Part of the abstract for John's NIPS paper talks about critically analyzing the technique used by Ludescher et. al.

I'm starting this thread as a place for us to bat around ideas about this. Perhaps this will help John in his thinking about the subject.

Sorry I don't have a lot concrete to contribute here, because I was busy with other things, and lost track of the flow of what was going on.

Here are some possible points:

* Definitions are more complex than they need to be; Graham showed that the same results can be achieved with simpler definitions.

* A better goal is to predict a continuous index of El Nino.

* Questions about the statistical significance of their results. Someone posted about this, but I forgot who or where.

* Is a network of correlation strengths really a meaningful entity, which can form the basis of empirical predictions? Are the other cases where such correlation networks have led to predictive results?
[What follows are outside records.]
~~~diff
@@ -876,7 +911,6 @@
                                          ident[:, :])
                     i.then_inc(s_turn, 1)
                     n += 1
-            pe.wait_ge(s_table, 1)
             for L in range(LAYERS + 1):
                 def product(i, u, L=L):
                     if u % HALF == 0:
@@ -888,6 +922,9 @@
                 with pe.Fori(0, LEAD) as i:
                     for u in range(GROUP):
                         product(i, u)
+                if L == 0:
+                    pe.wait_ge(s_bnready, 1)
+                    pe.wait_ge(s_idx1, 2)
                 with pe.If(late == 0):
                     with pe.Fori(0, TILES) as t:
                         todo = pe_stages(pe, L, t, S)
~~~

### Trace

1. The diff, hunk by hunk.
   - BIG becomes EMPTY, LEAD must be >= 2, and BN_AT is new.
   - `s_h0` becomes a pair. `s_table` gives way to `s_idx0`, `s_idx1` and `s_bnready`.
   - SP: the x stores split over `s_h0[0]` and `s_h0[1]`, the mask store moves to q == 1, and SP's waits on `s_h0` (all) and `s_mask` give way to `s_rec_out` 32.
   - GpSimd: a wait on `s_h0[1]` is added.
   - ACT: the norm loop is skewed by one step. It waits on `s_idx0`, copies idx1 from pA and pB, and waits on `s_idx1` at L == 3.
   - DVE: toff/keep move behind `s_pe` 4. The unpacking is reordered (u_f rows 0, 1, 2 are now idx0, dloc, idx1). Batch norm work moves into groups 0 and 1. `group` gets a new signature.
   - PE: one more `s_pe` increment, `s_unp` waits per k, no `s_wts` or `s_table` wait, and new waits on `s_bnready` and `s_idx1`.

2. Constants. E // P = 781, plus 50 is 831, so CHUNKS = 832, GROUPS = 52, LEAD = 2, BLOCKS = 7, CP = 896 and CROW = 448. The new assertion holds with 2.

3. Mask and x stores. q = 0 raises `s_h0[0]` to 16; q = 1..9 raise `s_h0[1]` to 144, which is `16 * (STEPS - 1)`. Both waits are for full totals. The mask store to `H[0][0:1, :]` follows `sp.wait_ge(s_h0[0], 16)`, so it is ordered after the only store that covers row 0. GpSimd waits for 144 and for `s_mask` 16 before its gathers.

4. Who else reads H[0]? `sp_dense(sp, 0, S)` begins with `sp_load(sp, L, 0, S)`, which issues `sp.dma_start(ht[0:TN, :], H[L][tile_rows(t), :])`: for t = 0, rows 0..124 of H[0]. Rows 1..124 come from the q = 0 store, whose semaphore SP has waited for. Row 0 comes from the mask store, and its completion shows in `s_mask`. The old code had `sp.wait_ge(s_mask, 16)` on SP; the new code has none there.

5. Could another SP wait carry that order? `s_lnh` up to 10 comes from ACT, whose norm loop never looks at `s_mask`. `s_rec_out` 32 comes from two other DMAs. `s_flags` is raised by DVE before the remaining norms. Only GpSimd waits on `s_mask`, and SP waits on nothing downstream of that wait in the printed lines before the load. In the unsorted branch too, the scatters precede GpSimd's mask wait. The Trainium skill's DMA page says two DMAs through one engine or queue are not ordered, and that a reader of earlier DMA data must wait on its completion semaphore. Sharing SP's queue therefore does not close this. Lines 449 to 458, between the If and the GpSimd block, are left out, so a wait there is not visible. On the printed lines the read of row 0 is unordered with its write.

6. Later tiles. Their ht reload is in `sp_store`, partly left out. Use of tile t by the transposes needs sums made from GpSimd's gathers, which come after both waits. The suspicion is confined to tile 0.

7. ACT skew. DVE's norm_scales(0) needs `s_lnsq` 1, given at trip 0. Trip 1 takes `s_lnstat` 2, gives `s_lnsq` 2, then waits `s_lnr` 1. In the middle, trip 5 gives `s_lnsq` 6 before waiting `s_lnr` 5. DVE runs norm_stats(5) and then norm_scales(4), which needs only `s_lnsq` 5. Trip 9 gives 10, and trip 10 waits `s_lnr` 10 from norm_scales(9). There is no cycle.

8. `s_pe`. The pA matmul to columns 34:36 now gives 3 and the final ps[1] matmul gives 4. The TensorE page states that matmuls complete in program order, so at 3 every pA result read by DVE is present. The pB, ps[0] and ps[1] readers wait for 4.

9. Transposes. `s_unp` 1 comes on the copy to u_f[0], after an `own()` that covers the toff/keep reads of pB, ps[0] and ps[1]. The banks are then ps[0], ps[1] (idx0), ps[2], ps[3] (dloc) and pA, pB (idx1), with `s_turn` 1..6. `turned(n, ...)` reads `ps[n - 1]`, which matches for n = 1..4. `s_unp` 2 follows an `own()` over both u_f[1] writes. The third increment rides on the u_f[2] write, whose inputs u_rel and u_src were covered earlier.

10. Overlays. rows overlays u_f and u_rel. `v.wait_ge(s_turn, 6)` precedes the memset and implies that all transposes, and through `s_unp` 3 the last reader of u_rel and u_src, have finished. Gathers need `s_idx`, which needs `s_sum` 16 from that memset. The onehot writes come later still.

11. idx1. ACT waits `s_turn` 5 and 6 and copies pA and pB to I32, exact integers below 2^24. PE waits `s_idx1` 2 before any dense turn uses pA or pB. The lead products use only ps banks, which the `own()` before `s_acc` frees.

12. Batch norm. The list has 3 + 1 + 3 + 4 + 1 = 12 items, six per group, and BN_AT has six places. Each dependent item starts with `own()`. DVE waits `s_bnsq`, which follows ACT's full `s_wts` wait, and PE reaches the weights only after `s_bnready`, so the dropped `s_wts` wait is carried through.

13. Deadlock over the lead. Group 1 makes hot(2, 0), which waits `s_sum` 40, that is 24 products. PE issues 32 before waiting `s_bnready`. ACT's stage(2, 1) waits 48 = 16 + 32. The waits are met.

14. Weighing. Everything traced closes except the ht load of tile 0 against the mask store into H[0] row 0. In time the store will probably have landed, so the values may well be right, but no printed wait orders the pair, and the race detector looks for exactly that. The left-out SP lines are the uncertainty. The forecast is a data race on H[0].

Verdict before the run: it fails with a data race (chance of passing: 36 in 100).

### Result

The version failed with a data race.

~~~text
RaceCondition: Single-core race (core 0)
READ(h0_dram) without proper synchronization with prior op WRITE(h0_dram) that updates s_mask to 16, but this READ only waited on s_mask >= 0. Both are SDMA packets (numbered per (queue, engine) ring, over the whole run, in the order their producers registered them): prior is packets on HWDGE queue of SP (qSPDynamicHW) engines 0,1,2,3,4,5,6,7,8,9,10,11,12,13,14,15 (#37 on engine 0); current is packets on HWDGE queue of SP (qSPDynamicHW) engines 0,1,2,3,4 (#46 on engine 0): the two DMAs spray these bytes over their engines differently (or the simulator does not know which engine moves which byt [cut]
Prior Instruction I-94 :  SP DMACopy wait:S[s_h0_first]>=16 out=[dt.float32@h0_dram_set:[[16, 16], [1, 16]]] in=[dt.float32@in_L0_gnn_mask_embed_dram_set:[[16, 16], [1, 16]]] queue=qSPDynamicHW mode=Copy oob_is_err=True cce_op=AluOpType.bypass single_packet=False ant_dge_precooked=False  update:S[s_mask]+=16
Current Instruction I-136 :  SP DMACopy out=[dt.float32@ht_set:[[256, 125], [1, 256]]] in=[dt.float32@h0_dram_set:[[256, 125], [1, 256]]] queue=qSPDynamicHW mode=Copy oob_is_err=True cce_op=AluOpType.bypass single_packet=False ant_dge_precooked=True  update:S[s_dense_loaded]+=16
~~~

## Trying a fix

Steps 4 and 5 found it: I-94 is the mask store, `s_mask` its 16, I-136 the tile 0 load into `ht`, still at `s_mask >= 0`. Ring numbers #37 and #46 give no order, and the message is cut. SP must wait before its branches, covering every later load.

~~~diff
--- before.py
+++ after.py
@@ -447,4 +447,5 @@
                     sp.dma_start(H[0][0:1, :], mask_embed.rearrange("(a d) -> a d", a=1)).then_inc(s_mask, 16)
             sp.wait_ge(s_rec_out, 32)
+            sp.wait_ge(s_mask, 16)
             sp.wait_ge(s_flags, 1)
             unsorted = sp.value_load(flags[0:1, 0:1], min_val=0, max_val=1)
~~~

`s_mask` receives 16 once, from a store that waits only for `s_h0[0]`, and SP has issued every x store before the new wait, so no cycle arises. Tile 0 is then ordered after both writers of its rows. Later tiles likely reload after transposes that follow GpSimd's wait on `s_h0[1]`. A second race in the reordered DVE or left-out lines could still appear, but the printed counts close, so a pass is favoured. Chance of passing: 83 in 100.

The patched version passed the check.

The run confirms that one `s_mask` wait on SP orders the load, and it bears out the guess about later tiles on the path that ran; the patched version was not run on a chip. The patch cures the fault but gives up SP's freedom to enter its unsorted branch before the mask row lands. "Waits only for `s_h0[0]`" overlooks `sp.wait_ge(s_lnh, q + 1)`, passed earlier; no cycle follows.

What are the underlying physical bases.

* They put themselves out on a limb by predicting El Nino in 2014, but now it is appearing to be less likely...

Perhaps you guys who have been more active in the El Nino project can fill in some of the ideas here, or contradict them, or add some other points.

If 2014 turned out to be a non-El-Nino year, and this raises doubts about the Ludescher et. al approach, then part of your talk could be cast as a post-mortem, a returning to the blackboard, and a drumming up of more speculative ideas about climate network theory in new directions. Trouble is your talk occurs too soon to tell.

But now I read that the probability of El Nino this winter has been [reduced to 58%](http://www.vox.com/2014/11/8/7177709/el-nino-2014-forecast-weakening). But that means that there is a 42% chance that a strong prediction made by the Ludescher et al theory is incorrect. Doesn't that in itself cast some doubt on the their "theory"?